Search for path through IM  1_1_13 , which has  11  neighbors
Paths to reactant found:  50 [0, 2, 10] 5
Paths to product found:  50 [10, 11, 35] 6

As before, the path finding algorithm runs in parallel so that the output can be messy and non-consecutive.

Finally, at the end of step 3, the shortest paths from reactant to product are printed.
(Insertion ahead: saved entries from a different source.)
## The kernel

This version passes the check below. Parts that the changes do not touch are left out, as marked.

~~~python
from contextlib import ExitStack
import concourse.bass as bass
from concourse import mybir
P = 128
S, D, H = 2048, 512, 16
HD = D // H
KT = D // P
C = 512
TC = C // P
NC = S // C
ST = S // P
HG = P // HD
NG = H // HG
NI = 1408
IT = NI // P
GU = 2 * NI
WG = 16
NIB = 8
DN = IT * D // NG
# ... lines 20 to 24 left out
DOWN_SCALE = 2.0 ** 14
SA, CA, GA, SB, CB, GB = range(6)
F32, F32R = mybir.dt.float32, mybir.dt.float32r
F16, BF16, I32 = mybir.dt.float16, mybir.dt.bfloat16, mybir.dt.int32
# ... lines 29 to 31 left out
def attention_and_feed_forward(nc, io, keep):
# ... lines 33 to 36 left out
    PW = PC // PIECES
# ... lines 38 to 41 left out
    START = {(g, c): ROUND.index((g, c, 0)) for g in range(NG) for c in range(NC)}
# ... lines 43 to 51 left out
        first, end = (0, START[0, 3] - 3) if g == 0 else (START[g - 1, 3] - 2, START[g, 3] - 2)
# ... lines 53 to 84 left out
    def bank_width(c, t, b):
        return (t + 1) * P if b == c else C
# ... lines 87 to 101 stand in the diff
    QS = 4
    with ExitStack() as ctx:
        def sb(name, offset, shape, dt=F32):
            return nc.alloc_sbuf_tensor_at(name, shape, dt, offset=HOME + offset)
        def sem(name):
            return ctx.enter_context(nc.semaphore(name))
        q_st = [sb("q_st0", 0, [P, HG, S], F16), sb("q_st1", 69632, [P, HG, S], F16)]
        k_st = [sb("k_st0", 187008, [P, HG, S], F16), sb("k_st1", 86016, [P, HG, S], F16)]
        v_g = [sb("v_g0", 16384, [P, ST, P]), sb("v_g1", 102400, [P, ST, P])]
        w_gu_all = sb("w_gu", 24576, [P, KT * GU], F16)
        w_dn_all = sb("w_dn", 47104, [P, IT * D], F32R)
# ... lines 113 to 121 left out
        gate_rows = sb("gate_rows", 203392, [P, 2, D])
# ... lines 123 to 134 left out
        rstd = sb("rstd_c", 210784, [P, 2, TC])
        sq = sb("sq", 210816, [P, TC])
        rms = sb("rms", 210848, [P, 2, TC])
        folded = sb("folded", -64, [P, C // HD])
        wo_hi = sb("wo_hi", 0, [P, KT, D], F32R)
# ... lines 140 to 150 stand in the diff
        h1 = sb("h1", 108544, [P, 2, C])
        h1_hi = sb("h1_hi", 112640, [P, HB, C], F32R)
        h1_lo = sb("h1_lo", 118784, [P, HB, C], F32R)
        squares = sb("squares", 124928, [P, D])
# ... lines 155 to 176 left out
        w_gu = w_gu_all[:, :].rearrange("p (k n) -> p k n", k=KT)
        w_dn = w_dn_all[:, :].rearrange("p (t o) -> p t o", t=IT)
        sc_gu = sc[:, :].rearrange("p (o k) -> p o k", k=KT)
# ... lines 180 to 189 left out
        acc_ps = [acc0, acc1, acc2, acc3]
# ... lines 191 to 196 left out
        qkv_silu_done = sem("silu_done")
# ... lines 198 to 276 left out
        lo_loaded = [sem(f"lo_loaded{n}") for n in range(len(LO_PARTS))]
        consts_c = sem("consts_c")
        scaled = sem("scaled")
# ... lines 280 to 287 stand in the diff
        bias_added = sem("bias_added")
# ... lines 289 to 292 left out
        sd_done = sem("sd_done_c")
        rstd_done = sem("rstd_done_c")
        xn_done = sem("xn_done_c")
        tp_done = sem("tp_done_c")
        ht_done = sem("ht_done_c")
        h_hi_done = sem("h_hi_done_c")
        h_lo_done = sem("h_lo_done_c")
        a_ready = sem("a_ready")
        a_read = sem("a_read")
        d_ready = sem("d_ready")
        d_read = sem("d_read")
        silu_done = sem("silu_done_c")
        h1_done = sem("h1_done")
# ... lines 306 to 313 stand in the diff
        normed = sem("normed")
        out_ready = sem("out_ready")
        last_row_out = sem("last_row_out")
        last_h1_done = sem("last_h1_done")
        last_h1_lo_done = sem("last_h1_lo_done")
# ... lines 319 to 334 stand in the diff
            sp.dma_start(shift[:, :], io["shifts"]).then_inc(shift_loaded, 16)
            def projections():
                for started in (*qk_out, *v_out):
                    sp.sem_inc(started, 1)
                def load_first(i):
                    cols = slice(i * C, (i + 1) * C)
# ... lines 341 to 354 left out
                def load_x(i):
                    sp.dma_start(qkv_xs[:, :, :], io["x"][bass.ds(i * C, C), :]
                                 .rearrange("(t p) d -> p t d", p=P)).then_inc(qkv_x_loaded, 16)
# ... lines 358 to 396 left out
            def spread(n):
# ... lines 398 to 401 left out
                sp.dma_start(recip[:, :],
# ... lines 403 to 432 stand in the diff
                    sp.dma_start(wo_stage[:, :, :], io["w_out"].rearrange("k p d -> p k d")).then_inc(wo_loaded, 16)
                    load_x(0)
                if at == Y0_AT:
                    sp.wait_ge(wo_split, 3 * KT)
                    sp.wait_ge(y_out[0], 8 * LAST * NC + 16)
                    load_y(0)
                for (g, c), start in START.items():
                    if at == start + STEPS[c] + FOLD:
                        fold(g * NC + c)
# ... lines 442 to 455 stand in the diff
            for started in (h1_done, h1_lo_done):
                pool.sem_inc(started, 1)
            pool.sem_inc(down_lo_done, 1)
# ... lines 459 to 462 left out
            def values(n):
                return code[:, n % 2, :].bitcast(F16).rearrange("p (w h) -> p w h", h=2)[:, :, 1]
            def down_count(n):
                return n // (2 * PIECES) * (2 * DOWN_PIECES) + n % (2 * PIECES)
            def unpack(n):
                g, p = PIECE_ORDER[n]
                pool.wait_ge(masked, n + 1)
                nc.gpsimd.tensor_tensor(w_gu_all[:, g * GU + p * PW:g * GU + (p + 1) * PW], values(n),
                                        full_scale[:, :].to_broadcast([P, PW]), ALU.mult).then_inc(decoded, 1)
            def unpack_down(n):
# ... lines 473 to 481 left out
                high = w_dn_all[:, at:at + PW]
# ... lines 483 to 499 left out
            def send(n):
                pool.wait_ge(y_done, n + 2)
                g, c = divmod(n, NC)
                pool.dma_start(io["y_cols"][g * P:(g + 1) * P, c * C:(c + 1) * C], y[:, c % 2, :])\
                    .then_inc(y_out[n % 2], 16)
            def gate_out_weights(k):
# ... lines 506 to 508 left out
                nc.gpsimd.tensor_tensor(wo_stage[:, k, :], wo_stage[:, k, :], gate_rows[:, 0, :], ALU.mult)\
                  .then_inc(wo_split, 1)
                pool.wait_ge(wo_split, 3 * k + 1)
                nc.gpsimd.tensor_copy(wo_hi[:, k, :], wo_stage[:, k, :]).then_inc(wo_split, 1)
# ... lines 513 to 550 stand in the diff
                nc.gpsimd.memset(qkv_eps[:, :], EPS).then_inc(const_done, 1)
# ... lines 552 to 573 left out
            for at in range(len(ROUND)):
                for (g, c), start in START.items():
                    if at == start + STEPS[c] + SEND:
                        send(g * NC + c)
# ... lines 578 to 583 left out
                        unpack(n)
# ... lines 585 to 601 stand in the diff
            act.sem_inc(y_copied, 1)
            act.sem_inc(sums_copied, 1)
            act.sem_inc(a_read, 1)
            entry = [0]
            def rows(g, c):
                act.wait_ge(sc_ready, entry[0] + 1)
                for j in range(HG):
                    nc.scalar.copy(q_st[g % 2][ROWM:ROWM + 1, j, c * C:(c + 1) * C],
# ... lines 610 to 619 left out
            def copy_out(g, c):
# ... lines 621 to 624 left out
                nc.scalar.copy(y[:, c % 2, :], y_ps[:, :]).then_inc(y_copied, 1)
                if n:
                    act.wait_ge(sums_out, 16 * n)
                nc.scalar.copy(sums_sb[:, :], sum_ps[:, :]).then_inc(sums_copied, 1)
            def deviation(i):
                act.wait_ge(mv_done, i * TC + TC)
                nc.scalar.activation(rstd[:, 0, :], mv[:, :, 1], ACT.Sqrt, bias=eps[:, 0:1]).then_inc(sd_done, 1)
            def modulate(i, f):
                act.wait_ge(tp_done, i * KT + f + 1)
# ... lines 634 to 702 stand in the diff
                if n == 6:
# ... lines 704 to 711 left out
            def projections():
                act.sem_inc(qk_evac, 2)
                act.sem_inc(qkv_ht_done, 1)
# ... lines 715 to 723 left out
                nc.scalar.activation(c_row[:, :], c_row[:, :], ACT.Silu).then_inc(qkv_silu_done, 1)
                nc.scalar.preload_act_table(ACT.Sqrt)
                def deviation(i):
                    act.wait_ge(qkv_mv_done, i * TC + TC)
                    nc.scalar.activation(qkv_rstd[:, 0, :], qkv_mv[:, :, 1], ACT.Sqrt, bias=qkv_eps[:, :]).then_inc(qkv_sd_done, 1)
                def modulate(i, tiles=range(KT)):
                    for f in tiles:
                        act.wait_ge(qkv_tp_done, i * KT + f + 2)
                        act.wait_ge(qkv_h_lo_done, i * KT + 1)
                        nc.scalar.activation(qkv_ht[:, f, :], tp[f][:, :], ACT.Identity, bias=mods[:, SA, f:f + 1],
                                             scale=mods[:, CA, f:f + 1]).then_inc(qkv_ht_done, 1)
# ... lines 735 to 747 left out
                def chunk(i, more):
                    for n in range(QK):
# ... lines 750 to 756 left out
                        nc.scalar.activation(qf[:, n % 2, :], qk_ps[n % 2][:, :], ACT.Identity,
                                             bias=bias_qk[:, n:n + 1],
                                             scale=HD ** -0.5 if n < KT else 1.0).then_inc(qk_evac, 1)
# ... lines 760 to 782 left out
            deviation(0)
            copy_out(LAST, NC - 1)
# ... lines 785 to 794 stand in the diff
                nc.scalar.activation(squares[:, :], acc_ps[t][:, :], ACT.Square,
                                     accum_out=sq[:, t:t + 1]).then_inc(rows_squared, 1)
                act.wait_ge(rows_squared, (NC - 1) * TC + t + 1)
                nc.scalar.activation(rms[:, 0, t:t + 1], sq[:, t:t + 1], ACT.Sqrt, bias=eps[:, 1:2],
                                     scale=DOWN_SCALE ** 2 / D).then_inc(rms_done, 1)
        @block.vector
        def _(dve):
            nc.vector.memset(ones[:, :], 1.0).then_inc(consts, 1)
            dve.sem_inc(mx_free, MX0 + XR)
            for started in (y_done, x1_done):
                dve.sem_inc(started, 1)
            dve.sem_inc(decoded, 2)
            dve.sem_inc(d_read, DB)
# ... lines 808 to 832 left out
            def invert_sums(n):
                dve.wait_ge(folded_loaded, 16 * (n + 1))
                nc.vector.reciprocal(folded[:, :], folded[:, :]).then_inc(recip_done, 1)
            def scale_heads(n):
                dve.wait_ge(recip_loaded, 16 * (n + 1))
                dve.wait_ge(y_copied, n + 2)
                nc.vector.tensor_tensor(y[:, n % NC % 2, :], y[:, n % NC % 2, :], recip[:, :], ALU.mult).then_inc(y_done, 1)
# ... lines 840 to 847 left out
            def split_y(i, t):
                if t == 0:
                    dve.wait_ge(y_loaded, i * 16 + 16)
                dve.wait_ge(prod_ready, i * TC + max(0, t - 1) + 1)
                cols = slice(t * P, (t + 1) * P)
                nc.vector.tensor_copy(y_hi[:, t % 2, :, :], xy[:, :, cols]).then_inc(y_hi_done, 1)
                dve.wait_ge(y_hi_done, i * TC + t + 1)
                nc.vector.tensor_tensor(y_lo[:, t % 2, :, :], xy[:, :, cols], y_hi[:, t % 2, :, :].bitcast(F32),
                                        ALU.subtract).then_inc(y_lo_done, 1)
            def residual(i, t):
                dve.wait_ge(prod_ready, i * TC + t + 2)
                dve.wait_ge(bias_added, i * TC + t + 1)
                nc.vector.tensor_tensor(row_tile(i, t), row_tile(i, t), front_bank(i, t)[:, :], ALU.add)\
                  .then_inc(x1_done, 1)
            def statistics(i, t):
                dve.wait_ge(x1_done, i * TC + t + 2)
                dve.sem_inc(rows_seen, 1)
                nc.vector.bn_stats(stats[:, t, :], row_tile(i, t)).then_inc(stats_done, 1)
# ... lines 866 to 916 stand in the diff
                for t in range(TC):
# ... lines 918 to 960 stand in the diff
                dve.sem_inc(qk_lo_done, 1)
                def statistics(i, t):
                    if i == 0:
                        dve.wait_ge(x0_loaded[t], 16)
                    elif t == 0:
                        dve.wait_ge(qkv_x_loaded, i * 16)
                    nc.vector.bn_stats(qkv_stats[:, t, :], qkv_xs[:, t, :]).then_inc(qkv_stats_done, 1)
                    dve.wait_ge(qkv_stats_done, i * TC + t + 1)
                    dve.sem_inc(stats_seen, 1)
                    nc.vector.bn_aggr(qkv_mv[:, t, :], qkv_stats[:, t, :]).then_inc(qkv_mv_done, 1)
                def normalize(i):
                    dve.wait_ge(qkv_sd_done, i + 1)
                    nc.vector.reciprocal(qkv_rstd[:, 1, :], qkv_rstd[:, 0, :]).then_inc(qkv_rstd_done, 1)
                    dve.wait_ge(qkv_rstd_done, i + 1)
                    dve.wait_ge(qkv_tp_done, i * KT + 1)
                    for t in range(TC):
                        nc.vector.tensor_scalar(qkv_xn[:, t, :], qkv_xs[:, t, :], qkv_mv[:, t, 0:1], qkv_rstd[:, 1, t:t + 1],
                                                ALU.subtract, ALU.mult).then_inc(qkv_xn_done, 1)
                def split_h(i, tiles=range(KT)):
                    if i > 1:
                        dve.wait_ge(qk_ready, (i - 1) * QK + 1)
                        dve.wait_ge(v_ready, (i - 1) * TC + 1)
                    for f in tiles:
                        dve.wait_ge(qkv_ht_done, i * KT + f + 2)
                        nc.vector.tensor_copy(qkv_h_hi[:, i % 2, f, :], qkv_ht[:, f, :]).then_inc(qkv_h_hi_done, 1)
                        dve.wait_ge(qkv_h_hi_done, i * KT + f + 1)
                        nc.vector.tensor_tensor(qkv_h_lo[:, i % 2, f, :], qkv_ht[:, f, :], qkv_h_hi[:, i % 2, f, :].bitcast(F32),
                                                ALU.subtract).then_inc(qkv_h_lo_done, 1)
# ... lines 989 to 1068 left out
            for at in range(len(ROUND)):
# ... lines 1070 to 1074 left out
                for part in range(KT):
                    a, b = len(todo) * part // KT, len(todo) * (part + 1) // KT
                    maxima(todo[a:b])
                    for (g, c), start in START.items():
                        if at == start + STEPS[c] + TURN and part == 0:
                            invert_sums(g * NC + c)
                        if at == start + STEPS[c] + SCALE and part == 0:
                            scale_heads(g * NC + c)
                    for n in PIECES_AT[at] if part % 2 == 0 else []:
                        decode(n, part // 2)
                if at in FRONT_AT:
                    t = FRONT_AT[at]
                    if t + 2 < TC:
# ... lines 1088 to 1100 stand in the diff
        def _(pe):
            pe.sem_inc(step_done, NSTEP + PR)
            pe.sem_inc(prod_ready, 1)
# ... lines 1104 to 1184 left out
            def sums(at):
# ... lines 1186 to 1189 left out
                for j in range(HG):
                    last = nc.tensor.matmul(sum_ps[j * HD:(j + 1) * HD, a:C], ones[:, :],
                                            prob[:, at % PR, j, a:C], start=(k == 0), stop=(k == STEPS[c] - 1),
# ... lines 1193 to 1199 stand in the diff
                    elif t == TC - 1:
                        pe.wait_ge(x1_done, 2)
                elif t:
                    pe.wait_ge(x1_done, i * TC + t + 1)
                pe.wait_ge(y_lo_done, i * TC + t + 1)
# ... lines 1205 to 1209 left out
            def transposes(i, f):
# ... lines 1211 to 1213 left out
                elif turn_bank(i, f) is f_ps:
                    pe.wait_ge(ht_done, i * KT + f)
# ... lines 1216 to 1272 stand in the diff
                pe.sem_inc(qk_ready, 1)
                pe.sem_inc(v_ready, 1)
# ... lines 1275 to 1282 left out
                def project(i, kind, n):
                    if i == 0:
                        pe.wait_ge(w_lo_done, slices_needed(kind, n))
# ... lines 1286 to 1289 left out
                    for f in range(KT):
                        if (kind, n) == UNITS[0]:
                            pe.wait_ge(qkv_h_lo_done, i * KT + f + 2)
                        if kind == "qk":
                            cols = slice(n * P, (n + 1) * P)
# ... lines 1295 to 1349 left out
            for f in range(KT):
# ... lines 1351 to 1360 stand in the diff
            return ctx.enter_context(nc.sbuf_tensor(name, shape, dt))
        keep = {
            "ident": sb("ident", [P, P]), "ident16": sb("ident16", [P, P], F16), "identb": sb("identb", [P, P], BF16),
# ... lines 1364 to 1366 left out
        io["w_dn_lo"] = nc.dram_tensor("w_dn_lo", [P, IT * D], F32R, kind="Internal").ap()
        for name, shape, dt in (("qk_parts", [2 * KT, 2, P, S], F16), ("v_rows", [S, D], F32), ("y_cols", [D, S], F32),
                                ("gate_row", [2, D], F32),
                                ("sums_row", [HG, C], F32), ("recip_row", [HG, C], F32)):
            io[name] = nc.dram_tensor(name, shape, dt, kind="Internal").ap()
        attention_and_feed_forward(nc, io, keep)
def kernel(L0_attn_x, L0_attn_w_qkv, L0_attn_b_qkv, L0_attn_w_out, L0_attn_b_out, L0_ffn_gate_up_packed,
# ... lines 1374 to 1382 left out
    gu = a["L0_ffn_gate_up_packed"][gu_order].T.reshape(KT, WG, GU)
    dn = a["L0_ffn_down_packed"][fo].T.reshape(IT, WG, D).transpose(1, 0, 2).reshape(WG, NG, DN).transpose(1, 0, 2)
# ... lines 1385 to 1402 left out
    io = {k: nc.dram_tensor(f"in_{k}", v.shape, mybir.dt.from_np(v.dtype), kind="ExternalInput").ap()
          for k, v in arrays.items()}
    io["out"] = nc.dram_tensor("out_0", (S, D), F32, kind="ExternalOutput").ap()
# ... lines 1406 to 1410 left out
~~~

The output contains the names of the intermediates involved, the chemical distance (cd) of each individual step (A -cd-> B), and the total chemical distance.

-------------------------------------------
The shortest paths from reactant to product
-------------------------------------------
R1 -1-> 1_1_0 -4-> P1        5
R1 -1-> 1_1_1 -4-> P1        5
R1 -2-> IM1 -3-> P1        5
R1 -3-> 1_1_9 -2-> P1        5
R1 -1-> 1_1_1 -2-> 1_1_9 -2-> P1        5
R1 -3-> IM2 -2-> P1        5
R1 -2-> IM1 -1-> IM2 -2-> P1        5

2.3. Additional Files

The acerxn subfolder in the PLAMS working directory contains legacy information from older implementations. The contents of the subfolders Step1, Step2, and Step3 should be mainly useful for users familiar with the older implementations.

2.4. Geometry Optimization Output

All geometry optimization is handled by PLAMS, and therefore any output can be found in the PLAMS working directory (plams_workdir). By default very little information is kept, and the only file of interest is the file plams_workdir/amsworkerpool.err. This file contains some error information on each of the geometry optimizations that failed.

The user can specify how much of the geometry optimization files should be saved with the keywords IntermediateGeneration%AmsOptions%KeepAMSFiles (default: False), and IntermediateGeneration%AmsOptions%KeepAMSRunning (default: True). Setting the former keyword to True will store all geometry optimization output files. Setting the latter keyword to False will result in more information printed to the file plams_workdir/logfile.